Sometimes I wonder about my life. (That's what happens when your cooky Art History professor assigns you an assignment on "spirituality") What if I got some kind of weird cancer that exploded like a comet in my chest and and went from my heart to the tip of my big toe then shot like a meteor through my arms and my head? What if I walked outside one day only to be hit my a flying toilet seat for a nearby space aircraft taking it's final descent into the atmosphere? What if one day, I just didn't wake up? I've heard once that you only die when the youngest person you know says your name for the last time. That made me think...who is the youngest person I know? Are they friend? Foe? Both? How do they feel when they think about me? I'm a huge believer that you can say something to someone and in 20 years that person won't remember a single word that you spoke, they might not even remember what your voice sounded like. That person will, however, remember the feeling that you gave them. Am I "giving off good vibrations"? That's a dumb question. But still. How are you suppose to know that? There could be someone out there with a voodoo doll of me saying how much they hate my G-U-T-S. And I probably wouldn't even be able to tell you why.
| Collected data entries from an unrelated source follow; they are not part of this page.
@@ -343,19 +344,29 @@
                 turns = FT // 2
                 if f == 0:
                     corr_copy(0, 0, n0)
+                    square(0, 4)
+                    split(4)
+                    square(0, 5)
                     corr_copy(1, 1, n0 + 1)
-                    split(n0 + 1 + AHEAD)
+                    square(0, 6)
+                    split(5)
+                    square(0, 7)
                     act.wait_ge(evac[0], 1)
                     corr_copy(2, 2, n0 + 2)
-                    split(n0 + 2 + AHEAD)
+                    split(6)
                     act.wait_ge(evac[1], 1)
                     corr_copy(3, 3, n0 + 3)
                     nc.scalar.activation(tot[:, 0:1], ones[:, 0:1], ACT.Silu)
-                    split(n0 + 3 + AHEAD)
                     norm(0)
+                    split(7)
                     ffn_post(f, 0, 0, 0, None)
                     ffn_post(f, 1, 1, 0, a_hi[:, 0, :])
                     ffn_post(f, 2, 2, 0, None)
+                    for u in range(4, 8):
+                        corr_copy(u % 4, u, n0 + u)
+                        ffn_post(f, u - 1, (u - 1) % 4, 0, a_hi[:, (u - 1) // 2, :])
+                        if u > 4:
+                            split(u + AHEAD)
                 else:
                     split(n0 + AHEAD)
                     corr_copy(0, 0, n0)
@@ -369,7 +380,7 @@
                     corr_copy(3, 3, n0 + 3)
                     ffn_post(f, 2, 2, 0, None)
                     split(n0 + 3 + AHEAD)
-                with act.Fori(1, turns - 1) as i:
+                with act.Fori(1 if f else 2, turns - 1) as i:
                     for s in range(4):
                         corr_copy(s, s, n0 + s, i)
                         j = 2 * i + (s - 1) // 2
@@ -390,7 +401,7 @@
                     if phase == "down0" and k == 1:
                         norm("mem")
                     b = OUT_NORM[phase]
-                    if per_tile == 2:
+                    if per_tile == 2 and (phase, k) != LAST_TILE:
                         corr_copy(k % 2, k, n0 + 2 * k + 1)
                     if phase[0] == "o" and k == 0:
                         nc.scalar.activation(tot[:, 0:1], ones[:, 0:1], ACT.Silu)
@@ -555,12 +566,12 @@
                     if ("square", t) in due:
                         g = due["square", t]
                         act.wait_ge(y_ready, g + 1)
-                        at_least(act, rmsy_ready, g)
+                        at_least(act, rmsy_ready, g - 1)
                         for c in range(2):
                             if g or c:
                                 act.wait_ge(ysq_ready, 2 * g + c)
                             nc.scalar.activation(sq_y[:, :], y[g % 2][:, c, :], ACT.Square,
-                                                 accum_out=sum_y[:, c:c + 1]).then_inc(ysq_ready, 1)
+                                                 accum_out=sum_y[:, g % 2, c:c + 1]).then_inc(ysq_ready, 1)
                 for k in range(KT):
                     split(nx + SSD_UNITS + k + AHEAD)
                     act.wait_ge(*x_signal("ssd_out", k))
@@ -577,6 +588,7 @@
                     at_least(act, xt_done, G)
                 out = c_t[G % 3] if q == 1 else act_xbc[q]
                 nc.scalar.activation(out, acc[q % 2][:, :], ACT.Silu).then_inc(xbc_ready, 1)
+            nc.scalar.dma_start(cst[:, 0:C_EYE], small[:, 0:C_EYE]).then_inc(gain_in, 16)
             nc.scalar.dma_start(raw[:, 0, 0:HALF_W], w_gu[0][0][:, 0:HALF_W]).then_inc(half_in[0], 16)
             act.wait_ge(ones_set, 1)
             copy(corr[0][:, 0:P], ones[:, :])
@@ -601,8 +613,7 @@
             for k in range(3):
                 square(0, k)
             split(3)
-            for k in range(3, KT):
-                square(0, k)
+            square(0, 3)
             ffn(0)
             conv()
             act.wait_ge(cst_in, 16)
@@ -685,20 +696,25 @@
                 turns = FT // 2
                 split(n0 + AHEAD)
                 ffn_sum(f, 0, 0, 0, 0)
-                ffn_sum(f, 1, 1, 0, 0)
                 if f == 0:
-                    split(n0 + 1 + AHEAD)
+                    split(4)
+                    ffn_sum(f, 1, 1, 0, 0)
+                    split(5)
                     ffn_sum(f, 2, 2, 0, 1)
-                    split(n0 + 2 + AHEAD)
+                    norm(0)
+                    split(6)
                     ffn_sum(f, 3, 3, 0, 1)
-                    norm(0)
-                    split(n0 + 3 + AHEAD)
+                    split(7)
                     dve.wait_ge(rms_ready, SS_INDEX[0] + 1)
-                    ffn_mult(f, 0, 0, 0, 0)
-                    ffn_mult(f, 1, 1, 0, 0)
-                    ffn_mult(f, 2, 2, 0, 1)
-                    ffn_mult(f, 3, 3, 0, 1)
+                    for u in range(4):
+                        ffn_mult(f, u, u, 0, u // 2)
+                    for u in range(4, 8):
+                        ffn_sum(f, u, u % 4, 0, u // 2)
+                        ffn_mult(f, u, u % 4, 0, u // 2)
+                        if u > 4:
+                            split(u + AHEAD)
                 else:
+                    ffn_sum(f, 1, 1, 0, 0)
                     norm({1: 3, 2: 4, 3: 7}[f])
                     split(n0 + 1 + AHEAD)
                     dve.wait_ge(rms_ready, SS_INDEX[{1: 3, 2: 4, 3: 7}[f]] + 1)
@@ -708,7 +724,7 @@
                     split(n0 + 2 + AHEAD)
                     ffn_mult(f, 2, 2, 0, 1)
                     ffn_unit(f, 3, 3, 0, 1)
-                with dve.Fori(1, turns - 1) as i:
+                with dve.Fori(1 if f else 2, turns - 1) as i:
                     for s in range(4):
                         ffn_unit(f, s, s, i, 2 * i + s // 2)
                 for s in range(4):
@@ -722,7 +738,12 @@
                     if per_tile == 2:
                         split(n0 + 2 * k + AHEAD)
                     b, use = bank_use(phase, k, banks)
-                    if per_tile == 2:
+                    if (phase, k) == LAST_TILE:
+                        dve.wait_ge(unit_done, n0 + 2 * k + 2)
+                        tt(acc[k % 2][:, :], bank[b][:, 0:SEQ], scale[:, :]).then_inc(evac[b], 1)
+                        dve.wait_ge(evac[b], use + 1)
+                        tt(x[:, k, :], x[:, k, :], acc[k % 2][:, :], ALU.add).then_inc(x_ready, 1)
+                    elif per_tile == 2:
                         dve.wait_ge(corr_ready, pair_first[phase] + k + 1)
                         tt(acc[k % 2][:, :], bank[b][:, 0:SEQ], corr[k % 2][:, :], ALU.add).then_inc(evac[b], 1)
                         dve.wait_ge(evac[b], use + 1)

I need to make a list. And after I make that list, I need goals. I don't want to coast through life anymore, one netflix movie after another. Did you know that there are 60 seconds in a minute and 60 minutes in an hour? There are 24 hours in 1 day. 365 days in 1 year. I've been alive for 19 years. I have been alive for 599184000 seconds (Give or take a few months in seconds). I hope somewhere between all of those seconds, I have taken the time to help other people with their seconds. If I have helped even just 1 person, the value of my life has been increased exponentially. I hope I took more of those seconds pondering and praying and studying the gospel than I did worrying about what my hair looked like that day and caring what other people thought my hair looked like that day. I hope in all those seconds that I had/have/will have that I'll love my family more and worldly things a little less.
Qu'est-ce que vous ferrez si nous mourions demain?
I hope that I take all those seconds to love myself and my God a little more. I don't think that I give the one person who gave me everything enough credit. So thank you. Words cannot express all you have given me and all you will give to me. So I won't even try.